5 Questions with Giada Scodellaro, Author of Some of Them Will Carry Me

Oct 11, 2022

Giada Scodellaro is a writer and photographer born in Naples, Italy and raised in the Bronx, NY. She holds an MFA from the New School. Some of Them Will Carry Me is her first book.

City Lights will be celebrating this book with a virtual conversation with Giada, Amina Cain and Renee Gladman on Tuesday, October 18, 2022.


Where are you writing to us from?

I am writing from an apartment up high. The view: 3 buildings, a body of water, traffic; around me a coconut palm plant (dead), 2 paintings, a glass container of almond oil, sparkling water.

What is bringing you joy right now, personally/artistically/habitually?

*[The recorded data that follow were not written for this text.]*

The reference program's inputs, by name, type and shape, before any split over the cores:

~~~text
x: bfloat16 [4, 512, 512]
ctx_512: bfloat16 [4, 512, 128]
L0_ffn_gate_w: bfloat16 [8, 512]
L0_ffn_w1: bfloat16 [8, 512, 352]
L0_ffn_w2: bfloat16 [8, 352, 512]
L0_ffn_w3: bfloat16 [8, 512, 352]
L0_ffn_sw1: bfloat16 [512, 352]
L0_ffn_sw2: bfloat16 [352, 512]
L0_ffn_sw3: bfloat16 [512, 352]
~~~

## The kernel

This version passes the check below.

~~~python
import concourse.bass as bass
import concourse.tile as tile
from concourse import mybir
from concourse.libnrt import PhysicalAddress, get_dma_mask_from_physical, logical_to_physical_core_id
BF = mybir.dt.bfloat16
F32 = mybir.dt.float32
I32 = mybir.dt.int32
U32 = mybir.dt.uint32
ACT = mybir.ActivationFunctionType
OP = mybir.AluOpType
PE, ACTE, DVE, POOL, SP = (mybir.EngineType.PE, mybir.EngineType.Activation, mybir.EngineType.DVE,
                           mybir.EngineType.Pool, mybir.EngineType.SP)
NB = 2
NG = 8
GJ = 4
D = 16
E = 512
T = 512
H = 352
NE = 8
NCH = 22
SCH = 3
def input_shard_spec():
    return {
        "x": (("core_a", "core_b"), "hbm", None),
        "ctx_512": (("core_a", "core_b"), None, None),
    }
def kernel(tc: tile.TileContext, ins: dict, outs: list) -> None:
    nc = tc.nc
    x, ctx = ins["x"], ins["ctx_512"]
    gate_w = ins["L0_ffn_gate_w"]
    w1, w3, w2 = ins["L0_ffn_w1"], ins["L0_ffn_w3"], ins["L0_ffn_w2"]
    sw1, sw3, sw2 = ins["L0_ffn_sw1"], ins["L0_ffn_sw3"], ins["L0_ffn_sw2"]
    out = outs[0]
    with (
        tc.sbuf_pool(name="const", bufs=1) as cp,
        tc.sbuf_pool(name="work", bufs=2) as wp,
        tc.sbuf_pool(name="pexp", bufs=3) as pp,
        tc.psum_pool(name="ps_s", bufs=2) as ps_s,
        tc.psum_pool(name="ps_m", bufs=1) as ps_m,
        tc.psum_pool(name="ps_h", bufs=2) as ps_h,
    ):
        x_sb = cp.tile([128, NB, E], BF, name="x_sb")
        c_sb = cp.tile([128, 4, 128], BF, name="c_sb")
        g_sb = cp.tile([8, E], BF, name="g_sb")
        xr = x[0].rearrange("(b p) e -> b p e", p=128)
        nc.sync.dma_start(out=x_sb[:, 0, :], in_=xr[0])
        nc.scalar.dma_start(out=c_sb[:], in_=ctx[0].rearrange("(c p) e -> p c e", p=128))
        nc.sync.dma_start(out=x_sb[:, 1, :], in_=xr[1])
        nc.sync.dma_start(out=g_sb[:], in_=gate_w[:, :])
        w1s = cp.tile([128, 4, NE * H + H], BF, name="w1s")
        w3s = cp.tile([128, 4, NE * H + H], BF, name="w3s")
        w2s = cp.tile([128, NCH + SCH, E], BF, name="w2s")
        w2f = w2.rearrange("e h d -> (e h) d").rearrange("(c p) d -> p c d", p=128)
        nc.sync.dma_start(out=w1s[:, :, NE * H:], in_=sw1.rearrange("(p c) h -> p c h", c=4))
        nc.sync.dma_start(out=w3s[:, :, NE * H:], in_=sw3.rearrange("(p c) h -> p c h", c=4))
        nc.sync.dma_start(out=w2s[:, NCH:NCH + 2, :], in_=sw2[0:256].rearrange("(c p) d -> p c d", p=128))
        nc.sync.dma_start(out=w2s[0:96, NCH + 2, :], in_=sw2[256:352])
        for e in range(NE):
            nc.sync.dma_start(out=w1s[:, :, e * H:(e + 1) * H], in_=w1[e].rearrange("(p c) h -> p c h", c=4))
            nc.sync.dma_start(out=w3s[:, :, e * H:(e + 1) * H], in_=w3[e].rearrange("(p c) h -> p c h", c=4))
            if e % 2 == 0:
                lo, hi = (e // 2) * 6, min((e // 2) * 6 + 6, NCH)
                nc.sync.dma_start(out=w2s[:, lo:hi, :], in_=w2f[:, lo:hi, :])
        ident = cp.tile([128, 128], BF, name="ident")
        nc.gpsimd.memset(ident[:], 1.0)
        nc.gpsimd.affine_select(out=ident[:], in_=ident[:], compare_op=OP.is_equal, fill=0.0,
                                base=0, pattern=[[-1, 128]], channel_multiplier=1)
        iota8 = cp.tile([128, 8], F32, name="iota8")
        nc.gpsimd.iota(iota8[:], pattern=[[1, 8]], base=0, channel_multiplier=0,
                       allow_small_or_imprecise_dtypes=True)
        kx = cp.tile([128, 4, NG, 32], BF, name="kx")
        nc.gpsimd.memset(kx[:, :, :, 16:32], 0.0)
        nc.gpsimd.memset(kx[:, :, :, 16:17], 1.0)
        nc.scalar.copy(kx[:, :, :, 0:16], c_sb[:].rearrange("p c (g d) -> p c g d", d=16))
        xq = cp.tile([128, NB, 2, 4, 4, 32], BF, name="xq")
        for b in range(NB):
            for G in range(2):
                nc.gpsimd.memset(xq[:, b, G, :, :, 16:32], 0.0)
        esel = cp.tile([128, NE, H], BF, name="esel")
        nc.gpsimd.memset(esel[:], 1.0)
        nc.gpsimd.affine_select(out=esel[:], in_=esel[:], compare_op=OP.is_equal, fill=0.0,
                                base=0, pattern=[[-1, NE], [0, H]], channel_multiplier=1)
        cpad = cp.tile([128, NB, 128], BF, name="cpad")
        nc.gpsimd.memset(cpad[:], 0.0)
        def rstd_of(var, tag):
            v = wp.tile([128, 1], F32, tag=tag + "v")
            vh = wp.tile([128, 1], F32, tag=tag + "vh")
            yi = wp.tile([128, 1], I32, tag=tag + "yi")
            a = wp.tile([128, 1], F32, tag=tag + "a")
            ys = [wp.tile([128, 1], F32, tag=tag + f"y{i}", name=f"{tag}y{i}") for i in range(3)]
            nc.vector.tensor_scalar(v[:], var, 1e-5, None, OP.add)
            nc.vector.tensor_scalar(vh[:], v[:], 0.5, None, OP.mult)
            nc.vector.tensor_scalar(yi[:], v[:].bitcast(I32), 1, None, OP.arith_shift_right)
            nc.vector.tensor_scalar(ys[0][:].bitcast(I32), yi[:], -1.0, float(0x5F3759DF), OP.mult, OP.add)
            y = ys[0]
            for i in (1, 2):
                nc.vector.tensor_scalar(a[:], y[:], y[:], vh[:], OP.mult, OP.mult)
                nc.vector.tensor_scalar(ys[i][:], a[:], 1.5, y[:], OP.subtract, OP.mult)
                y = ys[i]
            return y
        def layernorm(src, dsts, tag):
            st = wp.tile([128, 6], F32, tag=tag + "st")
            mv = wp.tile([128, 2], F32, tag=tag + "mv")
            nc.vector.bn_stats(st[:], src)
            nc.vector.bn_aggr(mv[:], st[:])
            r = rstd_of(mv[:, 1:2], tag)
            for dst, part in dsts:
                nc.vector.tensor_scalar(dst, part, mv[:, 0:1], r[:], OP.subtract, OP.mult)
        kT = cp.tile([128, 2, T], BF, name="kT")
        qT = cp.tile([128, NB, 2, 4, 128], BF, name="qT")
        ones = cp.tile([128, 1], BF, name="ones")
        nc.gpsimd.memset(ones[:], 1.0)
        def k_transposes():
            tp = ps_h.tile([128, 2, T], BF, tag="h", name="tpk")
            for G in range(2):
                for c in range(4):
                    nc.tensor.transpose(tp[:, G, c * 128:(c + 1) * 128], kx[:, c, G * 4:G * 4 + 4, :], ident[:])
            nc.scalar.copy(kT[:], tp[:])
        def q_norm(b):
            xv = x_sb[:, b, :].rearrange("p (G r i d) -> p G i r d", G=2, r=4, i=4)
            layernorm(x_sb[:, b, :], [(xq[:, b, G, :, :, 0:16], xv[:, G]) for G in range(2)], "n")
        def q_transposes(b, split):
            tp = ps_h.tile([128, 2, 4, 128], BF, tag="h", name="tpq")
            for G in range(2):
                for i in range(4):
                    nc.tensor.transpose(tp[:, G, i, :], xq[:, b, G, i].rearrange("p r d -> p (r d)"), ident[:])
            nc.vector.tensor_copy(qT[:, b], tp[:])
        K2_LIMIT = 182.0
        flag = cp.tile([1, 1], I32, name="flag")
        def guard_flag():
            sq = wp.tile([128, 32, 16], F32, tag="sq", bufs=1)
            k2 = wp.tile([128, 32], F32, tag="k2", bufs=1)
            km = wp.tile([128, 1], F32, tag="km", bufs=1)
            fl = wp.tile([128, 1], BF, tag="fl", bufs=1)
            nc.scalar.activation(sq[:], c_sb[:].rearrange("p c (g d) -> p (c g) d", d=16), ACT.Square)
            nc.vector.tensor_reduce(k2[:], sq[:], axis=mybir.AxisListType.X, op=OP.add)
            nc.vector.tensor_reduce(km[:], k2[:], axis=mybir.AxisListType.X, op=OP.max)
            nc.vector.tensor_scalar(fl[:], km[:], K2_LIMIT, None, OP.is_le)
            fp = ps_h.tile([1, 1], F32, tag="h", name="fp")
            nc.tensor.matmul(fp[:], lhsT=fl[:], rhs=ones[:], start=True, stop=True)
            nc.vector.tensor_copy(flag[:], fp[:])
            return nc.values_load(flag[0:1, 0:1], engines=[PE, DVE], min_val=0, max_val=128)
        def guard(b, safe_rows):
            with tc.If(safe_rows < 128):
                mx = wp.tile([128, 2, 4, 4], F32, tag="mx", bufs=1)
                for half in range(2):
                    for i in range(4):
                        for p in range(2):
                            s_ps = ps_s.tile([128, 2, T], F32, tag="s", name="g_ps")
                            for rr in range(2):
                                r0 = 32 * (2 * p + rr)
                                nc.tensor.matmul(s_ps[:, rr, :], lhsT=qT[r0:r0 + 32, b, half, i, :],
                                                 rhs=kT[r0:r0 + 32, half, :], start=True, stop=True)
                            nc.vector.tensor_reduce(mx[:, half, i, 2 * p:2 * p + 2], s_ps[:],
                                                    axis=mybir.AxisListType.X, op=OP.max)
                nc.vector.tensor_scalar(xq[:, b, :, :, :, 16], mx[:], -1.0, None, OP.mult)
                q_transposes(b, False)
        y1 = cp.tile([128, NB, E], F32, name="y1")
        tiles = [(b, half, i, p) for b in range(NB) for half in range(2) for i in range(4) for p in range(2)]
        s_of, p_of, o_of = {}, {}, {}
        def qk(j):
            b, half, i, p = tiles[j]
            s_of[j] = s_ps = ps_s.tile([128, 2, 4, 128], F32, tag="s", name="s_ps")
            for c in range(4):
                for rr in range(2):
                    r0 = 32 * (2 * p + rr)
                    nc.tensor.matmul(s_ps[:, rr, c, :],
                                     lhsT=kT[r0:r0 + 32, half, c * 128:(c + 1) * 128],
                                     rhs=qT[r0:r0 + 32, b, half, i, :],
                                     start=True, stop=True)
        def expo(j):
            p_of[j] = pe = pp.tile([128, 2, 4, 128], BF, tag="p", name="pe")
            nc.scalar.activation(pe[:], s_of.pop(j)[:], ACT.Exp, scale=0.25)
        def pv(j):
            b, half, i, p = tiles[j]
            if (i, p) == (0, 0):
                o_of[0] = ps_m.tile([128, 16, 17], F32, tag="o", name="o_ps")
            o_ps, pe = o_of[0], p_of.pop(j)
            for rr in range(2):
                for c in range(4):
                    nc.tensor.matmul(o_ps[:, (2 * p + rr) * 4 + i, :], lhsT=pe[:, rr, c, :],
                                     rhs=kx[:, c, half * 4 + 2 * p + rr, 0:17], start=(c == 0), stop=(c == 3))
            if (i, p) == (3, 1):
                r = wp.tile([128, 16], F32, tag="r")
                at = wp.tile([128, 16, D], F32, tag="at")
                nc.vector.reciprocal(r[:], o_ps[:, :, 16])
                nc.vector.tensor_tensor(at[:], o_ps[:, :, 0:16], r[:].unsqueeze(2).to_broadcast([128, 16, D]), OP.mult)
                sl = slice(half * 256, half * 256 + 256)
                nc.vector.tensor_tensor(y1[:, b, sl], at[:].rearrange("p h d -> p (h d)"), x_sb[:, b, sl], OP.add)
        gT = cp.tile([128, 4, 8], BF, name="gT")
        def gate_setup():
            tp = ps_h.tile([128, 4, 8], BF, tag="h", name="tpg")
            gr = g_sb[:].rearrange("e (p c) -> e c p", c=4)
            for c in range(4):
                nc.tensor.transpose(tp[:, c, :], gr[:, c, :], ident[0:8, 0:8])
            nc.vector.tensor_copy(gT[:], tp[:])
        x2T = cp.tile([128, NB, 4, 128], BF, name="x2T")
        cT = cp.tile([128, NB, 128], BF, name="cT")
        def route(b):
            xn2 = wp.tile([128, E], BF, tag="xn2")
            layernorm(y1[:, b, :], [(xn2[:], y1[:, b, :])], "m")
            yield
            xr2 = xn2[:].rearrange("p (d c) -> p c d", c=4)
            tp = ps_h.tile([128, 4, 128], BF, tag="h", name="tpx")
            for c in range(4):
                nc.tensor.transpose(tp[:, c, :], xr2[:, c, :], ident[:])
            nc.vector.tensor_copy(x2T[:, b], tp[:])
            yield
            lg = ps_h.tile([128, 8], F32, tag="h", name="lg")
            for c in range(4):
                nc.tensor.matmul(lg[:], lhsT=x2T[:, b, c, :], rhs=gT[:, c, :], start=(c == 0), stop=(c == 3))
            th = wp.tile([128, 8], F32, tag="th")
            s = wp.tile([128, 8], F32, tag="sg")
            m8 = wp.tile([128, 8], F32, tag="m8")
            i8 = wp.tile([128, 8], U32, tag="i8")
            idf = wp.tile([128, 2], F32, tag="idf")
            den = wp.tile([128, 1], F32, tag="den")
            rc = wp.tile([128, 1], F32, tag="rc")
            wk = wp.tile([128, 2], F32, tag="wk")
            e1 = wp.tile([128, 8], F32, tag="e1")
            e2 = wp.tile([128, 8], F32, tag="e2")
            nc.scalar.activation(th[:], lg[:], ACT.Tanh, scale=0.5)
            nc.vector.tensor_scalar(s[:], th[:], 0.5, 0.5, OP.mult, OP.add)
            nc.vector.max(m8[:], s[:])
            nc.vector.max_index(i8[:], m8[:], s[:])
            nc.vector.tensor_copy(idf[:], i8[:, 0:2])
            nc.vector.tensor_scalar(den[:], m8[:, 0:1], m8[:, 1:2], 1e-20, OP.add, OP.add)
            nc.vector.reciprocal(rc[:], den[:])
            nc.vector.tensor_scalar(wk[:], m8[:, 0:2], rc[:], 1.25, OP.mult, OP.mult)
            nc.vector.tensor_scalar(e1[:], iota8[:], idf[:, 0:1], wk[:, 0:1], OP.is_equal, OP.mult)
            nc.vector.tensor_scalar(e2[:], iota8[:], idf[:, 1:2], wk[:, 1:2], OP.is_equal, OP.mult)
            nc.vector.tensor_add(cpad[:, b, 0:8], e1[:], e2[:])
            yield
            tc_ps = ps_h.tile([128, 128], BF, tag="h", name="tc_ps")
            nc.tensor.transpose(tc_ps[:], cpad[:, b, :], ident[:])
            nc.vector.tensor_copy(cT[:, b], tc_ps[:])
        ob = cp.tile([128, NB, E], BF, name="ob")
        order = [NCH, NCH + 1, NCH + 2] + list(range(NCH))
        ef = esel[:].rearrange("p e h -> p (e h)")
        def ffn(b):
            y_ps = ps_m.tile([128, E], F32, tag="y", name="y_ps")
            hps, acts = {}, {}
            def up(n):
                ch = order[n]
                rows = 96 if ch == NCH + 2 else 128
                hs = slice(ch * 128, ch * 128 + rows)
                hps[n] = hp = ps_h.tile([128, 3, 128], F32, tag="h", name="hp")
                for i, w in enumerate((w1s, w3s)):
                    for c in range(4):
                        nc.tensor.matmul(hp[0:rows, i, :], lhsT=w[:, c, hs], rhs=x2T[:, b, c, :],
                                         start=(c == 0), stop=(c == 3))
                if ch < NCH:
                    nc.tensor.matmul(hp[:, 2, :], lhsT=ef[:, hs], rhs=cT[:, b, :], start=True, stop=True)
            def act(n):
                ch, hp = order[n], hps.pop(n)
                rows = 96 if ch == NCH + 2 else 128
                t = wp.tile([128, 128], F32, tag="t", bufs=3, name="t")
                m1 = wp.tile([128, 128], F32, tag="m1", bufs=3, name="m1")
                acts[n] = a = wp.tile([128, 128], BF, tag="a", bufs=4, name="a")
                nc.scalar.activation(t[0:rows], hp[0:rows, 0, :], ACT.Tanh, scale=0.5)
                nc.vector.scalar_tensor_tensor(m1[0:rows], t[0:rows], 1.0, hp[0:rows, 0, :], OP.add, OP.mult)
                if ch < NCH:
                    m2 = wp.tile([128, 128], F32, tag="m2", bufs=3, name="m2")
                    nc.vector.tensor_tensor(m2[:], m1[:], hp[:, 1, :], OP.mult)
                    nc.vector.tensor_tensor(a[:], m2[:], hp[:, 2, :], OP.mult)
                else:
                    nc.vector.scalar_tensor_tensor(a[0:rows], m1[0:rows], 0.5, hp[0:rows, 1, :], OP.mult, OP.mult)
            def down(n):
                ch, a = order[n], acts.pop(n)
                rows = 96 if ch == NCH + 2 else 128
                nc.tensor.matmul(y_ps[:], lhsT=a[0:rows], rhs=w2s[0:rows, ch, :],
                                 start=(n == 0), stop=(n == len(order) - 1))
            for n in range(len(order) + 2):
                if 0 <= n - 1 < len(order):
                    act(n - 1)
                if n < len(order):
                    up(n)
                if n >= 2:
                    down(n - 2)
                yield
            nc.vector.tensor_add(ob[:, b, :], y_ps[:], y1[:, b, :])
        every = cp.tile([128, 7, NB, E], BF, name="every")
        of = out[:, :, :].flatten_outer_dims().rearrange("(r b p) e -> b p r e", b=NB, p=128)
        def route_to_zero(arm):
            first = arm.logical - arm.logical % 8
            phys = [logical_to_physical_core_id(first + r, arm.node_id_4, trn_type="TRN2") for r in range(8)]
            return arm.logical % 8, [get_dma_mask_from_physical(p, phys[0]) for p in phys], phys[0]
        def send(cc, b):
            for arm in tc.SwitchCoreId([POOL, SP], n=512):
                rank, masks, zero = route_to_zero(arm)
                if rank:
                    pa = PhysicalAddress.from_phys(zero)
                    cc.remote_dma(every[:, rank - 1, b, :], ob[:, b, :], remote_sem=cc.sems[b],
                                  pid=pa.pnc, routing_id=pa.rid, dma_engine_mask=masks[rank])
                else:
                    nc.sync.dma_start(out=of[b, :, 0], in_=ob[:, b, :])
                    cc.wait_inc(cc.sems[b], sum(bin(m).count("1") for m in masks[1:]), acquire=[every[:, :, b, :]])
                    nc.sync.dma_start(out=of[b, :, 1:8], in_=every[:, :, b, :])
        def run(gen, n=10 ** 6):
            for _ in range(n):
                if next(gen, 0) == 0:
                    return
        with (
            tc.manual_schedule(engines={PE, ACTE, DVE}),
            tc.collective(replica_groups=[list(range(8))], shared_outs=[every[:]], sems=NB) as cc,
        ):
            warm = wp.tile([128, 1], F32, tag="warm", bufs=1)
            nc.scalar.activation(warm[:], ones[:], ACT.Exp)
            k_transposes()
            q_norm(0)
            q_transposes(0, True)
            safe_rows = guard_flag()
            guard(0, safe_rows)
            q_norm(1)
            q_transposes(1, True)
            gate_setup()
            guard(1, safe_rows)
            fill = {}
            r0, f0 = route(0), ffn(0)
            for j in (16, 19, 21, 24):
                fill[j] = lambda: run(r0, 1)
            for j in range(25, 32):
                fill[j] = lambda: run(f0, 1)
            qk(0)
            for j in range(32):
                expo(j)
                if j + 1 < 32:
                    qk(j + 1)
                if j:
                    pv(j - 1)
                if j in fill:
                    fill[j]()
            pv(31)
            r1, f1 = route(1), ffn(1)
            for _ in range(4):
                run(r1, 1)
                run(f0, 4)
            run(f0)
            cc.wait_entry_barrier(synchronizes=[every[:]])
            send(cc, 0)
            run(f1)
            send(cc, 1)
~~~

Seeing films (in often empty theaters) that have been restored/remastered and that are familiar and essential to my understanding of self, but that I missed experiencing in theaters during their time—most recently Ganja & Hess (1973), Belly (1998), Daughters of the Dust (1991), Eve’s Bayou (1997).

Which writers, artists, and others influence your work in general, and this book, specifically?

Many things influence my work, sometimes it is a sound, the click of an elbow; last week, it was the face of Barbara O. Jones.

For this book, it was mostly the visual/performance art of Deana Lawson, Adrian Piper, Julie Dash, Lorna Simpson, Carrie Mae Weems, Tschabalala Self; the writings of Gayl Jones, Sophie Calle, Kōbō Abe, Morgan Parker, Alice Walker, Gunnhild Øyehaug, Renee Gladman; the voices of D’Angelo, Keiyaa, Alice Coltrane, Betty Davis.

What books are you reading right now and would you recommend any to others?

All My Friends by Marie NDiaye is a collection that stunned me and quieted me down. I also hold deep admiration for the precision of a slim book, especially Fleur Jaeggy’s These Possible Lives, Natasha Brown’s Assembly, and Adania Shibli’s Minor Detail; or for the profound interiority and language of Gayl Jones’ Eva’s Man and Fran Ross’ Oreo.

If you opened a bookstore, where would it be located, what would it be called, and what would your bestseller be?

It would be located in the Northeast Bronx community where I was raised (and where zero bookstores currently exist). It would be called Minus. There would be a long wooden table in the middle, used to conjure or to read rare books. The bestsellers would be surreal things, works by underrepresented people, books both soft and strange.